The data »
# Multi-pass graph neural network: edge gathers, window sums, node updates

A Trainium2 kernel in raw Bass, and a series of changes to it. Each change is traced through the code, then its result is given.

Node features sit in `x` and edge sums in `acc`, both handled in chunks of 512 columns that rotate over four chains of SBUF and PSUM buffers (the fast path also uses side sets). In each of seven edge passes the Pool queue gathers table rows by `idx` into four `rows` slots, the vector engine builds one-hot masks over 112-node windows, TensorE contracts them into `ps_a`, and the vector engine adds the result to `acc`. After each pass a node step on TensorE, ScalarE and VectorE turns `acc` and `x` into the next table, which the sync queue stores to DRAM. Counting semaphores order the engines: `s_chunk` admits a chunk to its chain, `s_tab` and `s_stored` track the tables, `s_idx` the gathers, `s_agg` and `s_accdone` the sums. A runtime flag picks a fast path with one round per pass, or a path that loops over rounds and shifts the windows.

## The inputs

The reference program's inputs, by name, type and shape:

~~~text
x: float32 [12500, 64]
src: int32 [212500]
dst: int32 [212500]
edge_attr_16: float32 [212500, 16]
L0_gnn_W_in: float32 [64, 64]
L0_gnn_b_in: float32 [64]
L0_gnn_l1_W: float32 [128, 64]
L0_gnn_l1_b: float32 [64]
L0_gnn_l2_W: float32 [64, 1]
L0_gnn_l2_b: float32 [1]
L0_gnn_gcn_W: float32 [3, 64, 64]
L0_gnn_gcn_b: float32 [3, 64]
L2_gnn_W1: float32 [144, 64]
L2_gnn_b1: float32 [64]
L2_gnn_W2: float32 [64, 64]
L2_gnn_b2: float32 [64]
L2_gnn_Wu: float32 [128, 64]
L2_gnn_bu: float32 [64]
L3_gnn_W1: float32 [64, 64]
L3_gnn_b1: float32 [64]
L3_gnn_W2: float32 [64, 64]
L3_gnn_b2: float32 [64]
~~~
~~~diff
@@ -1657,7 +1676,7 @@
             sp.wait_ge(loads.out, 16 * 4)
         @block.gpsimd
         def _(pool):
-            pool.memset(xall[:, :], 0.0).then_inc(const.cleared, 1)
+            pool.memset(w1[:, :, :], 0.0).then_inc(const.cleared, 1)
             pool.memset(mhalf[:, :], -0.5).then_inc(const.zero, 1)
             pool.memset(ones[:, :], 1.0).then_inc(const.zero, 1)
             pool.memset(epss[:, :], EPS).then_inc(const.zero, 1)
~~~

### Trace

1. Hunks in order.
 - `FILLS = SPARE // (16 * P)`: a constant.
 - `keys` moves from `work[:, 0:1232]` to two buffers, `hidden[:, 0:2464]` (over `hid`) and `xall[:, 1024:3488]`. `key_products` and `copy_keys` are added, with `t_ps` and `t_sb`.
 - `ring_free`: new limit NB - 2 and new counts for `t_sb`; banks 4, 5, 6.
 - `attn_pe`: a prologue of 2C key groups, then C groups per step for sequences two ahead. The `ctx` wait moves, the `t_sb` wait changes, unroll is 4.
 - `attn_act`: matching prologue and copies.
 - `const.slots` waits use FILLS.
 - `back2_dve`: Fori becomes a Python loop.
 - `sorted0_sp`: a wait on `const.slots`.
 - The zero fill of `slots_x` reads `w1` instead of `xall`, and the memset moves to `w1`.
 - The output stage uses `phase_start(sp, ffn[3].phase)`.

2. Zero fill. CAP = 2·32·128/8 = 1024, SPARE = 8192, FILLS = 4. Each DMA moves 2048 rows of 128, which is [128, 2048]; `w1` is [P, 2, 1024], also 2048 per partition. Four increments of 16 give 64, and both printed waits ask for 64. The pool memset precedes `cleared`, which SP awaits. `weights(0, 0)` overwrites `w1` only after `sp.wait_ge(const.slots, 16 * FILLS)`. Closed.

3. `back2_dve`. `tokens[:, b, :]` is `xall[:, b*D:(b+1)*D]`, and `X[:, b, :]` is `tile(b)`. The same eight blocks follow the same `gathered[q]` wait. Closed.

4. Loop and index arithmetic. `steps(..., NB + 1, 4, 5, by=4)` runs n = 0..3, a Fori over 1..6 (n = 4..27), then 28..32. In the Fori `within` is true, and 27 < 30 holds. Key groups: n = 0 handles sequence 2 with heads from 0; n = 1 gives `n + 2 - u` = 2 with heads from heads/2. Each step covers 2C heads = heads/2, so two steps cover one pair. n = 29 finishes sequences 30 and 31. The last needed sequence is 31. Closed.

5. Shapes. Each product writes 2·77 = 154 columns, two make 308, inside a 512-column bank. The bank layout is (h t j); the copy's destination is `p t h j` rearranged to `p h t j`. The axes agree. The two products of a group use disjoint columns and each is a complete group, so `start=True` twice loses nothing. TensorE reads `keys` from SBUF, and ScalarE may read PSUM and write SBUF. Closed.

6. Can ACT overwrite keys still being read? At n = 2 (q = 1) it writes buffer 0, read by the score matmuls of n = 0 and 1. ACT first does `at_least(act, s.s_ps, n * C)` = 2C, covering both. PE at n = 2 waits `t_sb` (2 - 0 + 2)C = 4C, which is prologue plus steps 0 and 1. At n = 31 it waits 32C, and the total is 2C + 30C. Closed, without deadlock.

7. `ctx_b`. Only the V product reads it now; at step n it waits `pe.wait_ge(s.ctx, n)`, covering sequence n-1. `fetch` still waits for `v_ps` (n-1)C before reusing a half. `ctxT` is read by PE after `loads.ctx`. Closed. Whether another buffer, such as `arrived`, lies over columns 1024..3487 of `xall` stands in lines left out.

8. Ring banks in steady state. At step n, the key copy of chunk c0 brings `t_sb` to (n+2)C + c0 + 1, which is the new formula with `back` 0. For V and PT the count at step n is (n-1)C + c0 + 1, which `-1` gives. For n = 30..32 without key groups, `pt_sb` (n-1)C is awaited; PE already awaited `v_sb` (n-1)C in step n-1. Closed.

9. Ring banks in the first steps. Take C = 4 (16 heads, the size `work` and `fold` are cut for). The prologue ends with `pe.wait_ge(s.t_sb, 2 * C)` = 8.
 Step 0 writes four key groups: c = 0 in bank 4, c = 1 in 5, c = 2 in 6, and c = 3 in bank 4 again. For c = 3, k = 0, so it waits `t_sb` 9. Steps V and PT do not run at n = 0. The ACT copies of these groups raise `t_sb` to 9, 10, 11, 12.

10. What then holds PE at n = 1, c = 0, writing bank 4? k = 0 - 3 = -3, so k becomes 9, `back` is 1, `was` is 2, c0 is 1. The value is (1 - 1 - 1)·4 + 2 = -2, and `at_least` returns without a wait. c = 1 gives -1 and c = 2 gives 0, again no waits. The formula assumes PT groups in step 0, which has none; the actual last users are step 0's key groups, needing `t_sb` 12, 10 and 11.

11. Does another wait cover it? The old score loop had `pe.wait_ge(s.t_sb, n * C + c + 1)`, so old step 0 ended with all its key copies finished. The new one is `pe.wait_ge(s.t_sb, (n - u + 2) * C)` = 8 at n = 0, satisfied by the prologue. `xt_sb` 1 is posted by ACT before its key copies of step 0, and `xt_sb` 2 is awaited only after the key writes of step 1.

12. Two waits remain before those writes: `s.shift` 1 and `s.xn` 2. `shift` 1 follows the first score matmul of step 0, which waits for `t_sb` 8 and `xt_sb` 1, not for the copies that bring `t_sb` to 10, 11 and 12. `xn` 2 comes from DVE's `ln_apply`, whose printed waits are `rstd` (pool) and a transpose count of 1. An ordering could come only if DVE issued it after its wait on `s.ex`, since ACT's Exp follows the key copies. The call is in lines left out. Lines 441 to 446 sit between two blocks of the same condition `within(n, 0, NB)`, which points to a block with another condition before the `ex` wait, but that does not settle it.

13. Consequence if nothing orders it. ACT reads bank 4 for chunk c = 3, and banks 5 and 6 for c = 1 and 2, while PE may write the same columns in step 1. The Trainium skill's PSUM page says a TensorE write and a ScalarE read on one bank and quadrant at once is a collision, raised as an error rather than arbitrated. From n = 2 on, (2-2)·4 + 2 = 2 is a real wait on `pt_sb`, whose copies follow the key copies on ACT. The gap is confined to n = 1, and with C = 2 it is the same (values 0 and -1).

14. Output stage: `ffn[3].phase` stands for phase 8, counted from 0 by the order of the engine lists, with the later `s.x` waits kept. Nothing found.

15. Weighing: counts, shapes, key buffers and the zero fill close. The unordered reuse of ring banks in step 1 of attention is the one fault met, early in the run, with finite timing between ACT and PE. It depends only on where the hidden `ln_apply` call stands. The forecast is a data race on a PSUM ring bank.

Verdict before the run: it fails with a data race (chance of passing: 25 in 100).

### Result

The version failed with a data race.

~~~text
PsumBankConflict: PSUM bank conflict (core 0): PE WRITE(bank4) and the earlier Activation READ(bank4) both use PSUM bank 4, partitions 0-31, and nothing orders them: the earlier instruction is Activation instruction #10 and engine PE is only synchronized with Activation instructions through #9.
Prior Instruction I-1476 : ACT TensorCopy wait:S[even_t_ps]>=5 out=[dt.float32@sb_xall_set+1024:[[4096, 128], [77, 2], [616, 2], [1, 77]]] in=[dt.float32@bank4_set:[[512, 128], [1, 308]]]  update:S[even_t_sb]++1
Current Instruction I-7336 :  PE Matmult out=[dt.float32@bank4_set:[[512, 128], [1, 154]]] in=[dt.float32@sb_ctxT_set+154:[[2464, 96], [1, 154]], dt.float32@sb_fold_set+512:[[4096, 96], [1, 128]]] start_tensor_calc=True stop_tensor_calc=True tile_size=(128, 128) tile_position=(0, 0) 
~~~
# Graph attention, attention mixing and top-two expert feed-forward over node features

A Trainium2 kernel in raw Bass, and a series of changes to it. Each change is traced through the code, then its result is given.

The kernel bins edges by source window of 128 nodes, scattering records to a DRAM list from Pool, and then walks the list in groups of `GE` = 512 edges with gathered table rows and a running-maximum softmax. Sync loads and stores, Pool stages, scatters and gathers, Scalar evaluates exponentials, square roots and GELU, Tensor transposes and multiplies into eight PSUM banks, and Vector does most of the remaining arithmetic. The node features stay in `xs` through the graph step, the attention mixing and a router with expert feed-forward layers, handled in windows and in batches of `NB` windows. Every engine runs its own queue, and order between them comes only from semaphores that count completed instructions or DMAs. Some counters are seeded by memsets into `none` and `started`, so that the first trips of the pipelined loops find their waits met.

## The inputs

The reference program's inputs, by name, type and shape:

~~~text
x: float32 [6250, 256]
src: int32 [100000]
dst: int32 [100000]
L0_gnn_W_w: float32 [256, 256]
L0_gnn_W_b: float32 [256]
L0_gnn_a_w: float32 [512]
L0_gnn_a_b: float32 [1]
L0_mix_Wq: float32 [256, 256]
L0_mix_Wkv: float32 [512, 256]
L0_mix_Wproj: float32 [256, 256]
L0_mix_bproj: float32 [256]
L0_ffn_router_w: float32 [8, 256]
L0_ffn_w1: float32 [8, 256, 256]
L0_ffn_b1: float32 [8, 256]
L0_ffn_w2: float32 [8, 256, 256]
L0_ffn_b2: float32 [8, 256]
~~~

Exercise directions » Using the records, report how many lines contain the word "awaited", adding no other text.

Answer to this problem » 2